Setup complicated like #2 and then some?

I have no idea if it works while using the android wireguard app for the other connection I need.

Option 4. Radicale and Ente publicly available

As far as I know, these run on special ports that are not 80 or 443.

Server setup would be slightly complicated.

Client setup would be simple.

Document sync I would have to figure out later (maybe just syncthing or otter setup?).

  • diminou@lemmy.zipEnglish
    4·
    2 days ago

    In fact 80 and 443 refer to http and https, those are default ports.

    You can in fact use the ports you want for the service you want. I have multiple web services behind the ports 80 and 443, you need one service that is able to get the request at the correct port.

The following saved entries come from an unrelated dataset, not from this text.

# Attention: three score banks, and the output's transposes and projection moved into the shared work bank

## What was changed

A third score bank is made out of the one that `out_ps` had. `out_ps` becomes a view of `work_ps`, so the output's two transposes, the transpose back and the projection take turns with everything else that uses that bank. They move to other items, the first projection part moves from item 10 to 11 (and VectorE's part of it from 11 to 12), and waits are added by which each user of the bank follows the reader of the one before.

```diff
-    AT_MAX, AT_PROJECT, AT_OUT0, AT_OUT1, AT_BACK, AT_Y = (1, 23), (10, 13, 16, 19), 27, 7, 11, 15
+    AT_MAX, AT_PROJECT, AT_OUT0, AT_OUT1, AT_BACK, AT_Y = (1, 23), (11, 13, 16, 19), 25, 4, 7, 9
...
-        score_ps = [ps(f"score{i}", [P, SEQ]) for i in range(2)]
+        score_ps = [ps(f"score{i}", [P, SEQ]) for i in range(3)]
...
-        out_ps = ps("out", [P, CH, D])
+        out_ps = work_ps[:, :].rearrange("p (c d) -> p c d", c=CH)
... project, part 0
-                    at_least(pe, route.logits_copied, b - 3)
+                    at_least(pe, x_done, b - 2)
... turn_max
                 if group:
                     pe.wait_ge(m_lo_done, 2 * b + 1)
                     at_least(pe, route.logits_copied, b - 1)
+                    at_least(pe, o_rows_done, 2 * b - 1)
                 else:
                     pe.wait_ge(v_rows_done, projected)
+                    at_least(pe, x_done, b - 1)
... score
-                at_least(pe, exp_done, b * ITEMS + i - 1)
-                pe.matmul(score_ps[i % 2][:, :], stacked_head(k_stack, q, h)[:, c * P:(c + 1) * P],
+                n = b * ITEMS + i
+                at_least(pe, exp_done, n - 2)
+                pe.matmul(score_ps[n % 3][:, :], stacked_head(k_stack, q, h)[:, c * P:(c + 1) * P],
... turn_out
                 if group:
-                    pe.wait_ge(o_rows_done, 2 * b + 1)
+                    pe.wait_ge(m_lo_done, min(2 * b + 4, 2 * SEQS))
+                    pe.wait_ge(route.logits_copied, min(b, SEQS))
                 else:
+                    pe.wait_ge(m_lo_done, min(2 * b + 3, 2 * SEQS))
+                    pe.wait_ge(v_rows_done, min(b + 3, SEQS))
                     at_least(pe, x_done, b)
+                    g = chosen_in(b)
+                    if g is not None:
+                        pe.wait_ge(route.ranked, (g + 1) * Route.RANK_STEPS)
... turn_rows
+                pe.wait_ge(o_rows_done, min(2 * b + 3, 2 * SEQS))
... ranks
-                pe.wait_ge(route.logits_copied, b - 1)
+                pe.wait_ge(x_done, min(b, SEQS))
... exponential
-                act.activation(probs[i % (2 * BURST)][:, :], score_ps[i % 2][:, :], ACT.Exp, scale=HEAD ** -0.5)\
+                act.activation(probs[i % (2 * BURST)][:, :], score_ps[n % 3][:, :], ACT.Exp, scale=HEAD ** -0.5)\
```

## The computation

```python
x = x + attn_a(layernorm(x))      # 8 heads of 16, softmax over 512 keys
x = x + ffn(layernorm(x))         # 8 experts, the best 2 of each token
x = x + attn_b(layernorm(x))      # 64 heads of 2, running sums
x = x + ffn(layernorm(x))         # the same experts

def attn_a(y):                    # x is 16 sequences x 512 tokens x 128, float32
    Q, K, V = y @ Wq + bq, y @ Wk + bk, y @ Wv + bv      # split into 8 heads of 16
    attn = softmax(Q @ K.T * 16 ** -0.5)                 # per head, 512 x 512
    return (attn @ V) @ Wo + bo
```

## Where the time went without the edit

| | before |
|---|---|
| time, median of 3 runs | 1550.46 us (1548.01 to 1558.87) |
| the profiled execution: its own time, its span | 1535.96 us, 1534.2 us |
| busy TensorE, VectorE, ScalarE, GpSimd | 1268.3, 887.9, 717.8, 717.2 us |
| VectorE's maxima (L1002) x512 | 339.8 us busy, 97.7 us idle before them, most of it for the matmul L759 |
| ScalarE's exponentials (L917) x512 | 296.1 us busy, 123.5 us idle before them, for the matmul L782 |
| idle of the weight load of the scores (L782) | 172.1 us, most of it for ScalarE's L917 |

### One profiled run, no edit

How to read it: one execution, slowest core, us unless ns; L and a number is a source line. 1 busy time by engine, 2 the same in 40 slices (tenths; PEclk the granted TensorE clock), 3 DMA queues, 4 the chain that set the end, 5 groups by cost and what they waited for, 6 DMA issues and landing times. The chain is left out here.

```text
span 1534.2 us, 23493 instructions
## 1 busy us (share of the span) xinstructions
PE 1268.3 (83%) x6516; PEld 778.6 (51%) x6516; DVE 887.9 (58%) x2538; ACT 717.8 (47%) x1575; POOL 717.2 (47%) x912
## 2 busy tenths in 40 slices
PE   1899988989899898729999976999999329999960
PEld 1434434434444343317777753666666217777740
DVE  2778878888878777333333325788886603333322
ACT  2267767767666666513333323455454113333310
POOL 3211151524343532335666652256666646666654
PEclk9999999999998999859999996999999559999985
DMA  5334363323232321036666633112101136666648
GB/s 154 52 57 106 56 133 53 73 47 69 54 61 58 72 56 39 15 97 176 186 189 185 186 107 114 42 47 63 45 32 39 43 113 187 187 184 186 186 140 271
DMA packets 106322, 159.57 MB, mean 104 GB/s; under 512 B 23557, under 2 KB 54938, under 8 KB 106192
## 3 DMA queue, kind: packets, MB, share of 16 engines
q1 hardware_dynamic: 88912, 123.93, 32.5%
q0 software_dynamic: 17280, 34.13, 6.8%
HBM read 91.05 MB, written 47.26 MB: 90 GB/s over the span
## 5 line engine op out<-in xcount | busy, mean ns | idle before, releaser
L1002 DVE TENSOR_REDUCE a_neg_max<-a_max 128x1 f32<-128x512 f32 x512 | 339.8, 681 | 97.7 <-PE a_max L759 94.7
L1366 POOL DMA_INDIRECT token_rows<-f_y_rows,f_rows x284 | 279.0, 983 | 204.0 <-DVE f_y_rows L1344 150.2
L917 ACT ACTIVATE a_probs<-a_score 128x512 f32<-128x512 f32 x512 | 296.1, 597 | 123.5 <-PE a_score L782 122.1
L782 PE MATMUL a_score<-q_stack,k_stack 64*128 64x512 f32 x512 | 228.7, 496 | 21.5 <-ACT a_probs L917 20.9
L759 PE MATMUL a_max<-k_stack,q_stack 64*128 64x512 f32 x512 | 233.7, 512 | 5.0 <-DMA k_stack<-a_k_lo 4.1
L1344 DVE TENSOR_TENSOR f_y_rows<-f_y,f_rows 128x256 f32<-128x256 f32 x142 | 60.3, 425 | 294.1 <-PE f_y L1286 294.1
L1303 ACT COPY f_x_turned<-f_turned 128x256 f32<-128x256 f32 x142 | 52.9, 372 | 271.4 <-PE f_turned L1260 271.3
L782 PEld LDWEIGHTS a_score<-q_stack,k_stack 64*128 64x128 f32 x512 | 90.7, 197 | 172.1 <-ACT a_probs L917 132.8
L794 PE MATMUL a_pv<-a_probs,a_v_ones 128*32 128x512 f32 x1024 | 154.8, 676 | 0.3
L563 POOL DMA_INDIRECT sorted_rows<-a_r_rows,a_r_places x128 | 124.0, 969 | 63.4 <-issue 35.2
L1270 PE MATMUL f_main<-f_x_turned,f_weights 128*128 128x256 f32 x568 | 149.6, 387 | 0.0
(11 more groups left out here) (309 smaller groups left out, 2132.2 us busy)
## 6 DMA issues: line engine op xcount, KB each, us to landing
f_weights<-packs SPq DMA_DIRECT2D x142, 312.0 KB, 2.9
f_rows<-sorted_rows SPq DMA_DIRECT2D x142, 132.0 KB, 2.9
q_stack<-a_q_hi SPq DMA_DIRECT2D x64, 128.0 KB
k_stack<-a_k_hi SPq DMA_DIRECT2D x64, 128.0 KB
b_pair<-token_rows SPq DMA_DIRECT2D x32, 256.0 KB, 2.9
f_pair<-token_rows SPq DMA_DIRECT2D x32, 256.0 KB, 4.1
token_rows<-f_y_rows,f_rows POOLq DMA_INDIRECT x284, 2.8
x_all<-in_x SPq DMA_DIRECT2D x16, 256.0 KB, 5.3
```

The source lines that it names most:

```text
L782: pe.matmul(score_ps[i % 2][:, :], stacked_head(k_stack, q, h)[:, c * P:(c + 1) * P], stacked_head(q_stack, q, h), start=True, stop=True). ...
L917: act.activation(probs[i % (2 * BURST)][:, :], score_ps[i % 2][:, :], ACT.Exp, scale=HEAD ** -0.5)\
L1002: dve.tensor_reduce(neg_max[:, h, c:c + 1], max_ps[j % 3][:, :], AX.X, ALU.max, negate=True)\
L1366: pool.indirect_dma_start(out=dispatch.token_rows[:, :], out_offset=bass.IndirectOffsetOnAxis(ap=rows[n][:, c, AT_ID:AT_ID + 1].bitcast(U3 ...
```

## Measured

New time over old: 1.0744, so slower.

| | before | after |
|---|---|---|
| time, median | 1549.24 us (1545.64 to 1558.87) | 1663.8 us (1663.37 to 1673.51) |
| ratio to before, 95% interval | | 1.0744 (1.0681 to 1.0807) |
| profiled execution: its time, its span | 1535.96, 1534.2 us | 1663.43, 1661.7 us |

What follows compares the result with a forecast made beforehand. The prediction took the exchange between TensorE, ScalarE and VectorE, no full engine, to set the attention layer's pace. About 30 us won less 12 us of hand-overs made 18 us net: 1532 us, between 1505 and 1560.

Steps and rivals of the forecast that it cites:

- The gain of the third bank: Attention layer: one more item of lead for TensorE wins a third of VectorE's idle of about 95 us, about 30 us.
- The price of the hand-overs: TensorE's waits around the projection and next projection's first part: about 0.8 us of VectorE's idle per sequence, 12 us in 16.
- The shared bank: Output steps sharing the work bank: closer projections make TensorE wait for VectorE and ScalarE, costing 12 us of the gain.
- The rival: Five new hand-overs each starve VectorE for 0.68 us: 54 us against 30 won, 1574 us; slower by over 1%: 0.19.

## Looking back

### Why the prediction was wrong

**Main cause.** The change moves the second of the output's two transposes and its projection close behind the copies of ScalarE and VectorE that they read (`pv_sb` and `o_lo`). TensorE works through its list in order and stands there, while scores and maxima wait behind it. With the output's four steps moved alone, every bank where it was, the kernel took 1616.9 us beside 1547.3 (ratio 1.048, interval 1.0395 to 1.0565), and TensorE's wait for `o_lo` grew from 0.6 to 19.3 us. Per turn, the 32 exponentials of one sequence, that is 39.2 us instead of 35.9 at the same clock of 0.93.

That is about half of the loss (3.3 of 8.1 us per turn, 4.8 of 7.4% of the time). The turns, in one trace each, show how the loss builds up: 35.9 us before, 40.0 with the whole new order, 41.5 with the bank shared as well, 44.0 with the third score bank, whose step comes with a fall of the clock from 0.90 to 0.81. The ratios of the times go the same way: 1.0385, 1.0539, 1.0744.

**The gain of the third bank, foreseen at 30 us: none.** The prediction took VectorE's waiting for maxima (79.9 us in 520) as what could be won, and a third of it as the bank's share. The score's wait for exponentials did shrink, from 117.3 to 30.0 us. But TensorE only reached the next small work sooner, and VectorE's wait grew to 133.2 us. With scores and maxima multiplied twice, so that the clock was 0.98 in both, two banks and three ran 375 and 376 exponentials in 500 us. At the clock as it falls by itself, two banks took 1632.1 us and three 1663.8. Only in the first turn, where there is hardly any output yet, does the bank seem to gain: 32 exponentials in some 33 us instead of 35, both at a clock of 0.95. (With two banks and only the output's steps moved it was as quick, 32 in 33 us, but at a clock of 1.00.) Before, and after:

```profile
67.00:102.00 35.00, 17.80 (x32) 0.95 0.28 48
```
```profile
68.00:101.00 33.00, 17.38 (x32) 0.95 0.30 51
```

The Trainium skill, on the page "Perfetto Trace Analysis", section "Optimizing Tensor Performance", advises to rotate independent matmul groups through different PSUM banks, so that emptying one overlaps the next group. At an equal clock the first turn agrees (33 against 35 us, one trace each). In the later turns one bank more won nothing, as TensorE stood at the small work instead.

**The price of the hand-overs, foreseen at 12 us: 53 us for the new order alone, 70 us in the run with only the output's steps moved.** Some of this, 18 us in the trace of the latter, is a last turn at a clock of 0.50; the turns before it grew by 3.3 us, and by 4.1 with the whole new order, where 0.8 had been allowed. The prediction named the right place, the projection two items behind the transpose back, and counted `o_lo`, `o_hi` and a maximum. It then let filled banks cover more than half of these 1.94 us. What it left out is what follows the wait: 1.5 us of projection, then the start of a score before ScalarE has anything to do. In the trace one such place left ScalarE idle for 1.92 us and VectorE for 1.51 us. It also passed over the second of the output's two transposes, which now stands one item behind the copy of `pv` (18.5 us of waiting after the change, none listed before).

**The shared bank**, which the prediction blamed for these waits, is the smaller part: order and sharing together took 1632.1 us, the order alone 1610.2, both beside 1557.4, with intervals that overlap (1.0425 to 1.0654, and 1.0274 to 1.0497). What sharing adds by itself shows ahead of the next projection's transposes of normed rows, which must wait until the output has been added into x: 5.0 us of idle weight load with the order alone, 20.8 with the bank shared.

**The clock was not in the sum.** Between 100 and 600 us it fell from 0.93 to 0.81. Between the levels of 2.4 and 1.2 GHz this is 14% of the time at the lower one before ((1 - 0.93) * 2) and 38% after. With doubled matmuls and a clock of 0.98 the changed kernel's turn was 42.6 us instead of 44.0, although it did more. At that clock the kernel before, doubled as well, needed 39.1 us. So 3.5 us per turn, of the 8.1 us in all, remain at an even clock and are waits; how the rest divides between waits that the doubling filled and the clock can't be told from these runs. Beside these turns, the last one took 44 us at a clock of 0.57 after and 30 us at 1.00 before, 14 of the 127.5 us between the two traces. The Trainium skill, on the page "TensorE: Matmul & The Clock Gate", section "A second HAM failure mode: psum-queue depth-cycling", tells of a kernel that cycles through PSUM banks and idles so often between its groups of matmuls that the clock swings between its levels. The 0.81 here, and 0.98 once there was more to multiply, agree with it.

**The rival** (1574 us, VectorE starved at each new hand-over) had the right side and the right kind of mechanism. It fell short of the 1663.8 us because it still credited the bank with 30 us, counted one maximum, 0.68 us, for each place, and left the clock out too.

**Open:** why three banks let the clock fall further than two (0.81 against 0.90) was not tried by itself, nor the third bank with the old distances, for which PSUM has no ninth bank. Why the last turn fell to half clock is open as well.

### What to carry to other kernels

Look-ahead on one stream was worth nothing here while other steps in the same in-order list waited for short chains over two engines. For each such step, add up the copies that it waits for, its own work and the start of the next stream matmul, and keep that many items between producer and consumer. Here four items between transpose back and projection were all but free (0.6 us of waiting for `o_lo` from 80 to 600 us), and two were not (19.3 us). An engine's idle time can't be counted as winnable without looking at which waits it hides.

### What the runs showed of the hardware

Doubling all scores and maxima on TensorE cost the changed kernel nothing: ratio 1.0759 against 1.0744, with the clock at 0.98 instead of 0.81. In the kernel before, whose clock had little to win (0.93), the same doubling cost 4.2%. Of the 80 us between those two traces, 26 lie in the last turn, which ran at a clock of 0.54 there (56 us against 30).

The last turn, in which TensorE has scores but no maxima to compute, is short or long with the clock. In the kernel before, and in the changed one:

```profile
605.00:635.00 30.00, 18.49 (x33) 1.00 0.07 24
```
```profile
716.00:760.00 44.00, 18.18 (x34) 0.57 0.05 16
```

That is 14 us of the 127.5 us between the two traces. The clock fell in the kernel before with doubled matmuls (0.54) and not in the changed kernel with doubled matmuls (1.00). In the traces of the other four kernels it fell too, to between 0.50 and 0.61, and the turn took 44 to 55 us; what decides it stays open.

This is the role of the reverse proxy.

    Apache can assume that role, you go to anything.yourdomain.com and apache will then redirect “anything” to the correct service (with the internal ip and port). So say you want to put nextcloud at 7777 you can tell docker to expose 7777 and redirect it to 443 on nextcloud.

    The chain is like that in the case : nextcloud.yourdomain.com > apache > nextcloud is at ip:7777 > redirect the request to 7777 > nextcloud homepage is shown

      • diminou@lemmy.zipEnglish
        3·
        1 day ago

        OK you are thinking at it the wrong way : 80 and 443 are the default ports for the web access of any web application.

        You are using docker with the nextcloud aio image. Which mean, you are deploying a docker container which contain the web application.

        What you are doing is using arbitrary ports for the container. This could be 7777. Then, this is redirected to 443 inside the container, to the web application.

        This is why you can actually use any port you want for your container. You are not really switching the port for nextcloud, only for the container.

        This is why I suggested doing 444:443 in the docker-compose.yml file: you are exposing 444 to the container, to 443 inside the container.

        And this is why you can actually use any ports for every web app you are going to host : apache will redirect to the port you want to the container, a’d docker will redirect inside the container to either 80 or 443 (or anything else needed for that web application).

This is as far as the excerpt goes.